In this simple recipe, we introduced two new activities. In step 2, we have used the Metadata activity, with the dataset representing a folder in our container. In this step, we were only interested in the item name and the last modified date of the folder. In step 3, we added a Stored Procedure activity, which allows us to directly invoke a stored procedure in the remote database. In order to configure the Stored Procedure activity, we needed to obtain the parameters (itemName, lastModified, and UpdatedAt). The formulas used in step 5 (such as @activity('CsvDataFolder Metadata').output.itemName) define which activity the value is coming from (the CsvDataFolder Metadata activity) and which parts of the output are required (output.itemName). We have used the built-in conversion function convertFromUtc in order to present the time in a specific time zone (Pacific Standard Time, in our case).

There's more…

In this recipe, we only specified the itemName and lastModified fields as the metadata outputs. However, the Metadata activity supports many more options.
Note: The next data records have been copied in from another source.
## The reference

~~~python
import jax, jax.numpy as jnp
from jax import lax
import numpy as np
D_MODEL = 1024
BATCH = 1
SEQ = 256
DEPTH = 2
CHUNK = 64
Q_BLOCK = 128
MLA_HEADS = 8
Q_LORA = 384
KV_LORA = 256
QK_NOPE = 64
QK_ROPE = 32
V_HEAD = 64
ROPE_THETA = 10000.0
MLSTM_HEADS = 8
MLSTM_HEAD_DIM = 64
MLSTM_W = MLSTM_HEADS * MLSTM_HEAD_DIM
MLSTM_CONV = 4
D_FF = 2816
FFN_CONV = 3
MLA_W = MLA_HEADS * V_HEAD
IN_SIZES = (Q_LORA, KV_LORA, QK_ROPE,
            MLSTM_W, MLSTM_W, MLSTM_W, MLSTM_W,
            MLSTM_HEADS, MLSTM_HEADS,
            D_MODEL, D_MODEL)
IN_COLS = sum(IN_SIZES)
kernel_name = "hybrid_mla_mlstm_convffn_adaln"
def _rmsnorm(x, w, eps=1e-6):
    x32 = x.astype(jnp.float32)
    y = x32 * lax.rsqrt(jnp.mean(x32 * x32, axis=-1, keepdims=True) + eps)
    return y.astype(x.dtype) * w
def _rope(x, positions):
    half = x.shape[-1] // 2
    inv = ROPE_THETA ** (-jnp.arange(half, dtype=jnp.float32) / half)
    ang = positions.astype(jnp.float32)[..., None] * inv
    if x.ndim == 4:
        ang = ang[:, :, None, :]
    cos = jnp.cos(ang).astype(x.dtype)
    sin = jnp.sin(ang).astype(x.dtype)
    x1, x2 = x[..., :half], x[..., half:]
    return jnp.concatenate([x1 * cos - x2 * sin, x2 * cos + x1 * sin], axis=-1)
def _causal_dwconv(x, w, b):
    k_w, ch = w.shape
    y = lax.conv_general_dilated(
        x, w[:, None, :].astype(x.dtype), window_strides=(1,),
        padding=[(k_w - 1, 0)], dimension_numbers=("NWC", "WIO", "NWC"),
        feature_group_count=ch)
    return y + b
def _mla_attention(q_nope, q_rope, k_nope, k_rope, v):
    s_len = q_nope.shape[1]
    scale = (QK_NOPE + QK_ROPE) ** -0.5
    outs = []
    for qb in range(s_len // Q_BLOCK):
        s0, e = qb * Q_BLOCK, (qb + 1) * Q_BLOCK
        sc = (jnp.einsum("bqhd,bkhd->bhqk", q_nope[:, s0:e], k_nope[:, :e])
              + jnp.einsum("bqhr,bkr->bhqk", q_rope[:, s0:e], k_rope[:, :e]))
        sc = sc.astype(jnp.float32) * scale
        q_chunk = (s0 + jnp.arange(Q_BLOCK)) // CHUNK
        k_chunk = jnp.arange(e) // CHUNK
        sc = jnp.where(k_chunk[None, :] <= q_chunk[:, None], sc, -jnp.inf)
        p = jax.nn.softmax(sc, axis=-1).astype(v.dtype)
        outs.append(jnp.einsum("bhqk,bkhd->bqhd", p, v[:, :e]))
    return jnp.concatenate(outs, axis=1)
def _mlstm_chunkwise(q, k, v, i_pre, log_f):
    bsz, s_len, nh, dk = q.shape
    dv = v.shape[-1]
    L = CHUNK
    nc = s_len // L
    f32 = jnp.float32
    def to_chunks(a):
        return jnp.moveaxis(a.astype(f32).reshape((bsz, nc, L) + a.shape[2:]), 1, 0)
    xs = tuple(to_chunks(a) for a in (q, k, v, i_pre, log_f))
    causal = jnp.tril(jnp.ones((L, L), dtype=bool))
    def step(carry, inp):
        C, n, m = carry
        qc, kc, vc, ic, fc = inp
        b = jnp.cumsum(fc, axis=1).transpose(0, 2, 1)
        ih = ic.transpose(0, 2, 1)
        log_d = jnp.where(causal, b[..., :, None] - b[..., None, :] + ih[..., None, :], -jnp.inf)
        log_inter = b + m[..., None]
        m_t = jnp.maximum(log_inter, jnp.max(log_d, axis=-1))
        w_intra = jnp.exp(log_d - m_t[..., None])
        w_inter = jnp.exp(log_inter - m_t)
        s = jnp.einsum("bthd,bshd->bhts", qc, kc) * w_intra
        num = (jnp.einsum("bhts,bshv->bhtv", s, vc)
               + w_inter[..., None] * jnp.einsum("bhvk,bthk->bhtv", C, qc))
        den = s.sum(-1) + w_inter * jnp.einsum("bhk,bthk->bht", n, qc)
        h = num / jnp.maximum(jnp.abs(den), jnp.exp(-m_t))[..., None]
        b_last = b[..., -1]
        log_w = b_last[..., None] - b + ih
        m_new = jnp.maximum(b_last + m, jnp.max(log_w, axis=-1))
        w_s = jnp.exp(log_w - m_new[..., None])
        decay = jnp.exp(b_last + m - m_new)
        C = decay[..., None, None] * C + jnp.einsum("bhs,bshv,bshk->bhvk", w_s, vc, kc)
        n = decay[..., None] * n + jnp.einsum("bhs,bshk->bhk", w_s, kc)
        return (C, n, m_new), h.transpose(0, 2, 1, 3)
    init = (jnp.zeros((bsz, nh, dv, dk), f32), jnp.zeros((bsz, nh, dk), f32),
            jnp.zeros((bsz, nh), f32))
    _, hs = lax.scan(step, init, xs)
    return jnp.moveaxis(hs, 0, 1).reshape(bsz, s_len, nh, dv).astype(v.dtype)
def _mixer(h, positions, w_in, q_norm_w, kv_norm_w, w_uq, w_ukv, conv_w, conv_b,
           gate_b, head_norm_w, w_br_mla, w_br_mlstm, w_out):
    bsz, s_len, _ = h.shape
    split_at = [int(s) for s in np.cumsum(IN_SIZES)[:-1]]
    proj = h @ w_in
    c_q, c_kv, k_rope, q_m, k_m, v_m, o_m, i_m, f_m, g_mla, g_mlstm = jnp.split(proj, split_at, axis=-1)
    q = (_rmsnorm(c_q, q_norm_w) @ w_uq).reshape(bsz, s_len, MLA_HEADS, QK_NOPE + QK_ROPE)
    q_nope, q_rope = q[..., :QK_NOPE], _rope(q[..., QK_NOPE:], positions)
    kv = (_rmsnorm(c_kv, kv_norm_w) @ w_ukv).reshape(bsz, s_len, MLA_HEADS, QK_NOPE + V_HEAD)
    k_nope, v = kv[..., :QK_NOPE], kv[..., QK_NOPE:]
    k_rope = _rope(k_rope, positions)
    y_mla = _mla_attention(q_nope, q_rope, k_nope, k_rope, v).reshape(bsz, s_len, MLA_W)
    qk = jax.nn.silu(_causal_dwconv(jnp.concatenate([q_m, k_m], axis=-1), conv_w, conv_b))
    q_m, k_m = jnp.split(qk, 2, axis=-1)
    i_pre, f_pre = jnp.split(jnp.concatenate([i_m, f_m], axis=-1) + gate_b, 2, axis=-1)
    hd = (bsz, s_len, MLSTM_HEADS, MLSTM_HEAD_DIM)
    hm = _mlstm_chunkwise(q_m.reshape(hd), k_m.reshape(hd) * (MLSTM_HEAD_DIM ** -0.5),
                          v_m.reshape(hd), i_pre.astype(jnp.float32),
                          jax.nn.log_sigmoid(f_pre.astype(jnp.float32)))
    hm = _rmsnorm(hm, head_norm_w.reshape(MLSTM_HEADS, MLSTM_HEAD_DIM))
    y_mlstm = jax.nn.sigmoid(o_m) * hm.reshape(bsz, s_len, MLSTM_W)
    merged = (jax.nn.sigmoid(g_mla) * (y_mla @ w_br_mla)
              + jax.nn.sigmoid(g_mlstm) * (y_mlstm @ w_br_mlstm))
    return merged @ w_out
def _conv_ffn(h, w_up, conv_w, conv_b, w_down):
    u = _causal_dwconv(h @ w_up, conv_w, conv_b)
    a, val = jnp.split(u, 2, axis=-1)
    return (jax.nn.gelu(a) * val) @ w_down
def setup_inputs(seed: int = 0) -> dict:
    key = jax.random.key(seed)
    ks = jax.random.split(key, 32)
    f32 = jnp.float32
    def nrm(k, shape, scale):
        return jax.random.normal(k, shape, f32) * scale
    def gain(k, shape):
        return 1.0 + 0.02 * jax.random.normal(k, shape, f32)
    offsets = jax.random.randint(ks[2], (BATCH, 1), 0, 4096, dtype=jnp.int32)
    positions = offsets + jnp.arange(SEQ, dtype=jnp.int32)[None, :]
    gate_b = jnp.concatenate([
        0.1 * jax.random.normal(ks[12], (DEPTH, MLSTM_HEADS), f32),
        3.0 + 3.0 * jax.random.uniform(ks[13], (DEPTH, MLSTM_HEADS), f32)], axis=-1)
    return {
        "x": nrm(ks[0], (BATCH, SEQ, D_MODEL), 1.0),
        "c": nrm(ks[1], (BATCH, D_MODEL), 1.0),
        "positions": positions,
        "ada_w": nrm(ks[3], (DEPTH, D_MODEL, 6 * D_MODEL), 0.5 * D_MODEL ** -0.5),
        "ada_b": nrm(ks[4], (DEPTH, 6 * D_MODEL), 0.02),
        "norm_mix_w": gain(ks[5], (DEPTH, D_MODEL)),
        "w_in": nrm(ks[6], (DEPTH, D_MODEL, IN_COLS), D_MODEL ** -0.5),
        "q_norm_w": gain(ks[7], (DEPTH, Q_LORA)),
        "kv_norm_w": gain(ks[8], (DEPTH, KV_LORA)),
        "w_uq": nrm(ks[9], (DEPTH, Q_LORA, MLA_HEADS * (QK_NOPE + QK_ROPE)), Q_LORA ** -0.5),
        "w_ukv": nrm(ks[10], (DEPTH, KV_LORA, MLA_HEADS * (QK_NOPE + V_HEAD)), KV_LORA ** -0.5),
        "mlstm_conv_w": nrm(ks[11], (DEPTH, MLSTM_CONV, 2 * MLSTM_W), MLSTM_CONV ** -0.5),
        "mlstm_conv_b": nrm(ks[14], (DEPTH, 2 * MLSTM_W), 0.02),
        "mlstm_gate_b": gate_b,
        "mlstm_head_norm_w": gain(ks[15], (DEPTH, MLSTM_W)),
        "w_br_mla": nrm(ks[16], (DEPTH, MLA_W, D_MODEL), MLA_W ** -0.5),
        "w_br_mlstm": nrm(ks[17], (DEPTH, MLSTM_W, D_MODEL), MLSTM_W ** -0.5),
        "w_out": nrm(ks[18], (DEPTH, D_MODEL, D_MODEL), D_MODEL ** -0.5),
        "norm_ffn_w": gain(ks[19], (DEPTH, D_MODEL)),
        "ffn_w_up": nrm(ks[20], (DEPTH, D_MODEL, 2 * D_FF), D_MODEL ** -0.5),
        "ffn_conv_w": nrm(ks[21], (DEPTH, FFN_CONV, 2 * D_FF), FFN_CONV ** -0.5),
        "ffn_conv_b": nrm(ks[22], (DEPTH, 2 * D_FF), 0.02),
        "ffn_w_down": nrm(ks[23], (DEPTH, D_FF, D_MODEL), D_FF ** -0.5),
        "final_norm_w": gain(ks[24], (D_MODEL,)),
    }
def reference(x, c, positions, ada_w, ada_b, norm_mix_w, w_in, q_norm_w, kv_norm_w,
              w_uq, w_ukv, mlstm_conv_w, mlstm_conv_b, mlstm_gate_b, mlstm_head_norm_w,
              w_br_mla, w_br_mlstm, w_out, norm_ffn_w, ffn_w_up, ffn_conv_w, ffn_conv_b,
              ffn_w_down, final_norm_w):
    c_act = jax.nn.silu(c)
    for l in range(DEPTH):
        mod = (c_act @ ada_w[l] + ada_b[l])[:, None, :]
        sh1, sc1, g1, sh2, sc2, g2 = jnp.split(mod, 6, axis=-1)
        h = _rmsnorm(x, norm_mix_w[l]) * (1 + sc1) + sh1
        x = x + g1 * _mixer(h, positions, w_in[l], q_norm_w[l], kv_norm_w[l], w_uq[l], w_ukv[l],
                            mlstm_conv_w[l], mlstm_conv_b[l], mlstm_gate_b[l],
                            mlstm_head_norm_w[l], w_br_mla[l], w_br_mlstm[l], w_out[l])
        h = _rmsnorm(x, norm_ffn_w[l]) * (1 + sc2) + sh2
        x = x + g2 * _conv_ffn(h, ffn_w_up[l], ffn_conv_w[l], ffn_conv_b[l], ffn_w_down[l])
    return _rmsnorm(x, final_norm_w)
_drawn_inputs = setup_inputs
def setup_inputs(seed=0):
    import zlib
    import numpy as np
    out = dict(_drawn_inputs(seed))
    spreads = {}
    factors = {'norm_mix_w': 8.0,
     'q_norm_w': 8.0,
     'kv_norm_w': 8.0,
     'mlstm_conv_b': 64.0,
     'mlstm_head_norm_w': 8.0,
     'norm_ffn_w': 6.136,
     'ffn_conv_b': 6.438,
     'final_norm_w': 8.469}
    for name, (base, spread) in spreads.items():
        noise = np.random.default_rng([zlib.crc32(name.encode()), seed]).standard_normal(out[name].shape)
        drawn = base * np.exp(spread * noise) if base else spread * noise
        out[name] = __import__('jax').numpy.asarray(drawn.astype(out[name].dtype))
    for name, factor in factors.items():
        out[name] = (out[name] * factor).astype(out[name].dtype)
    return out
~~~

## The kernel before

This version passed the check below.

Here is the list of currently supported options from the Data Factory documentation at https://docs.microsoft.com/azure/data-factory/control-flow-get-metadata-activity#capabilities:

Figure 2.18 – Metadata activity options

Figure 2.18 – Metadata activity options

The Metadata type options that are available to you will depend on the dataset: for example, the contentMD5 option is only available for files, while childItems is only available for folders.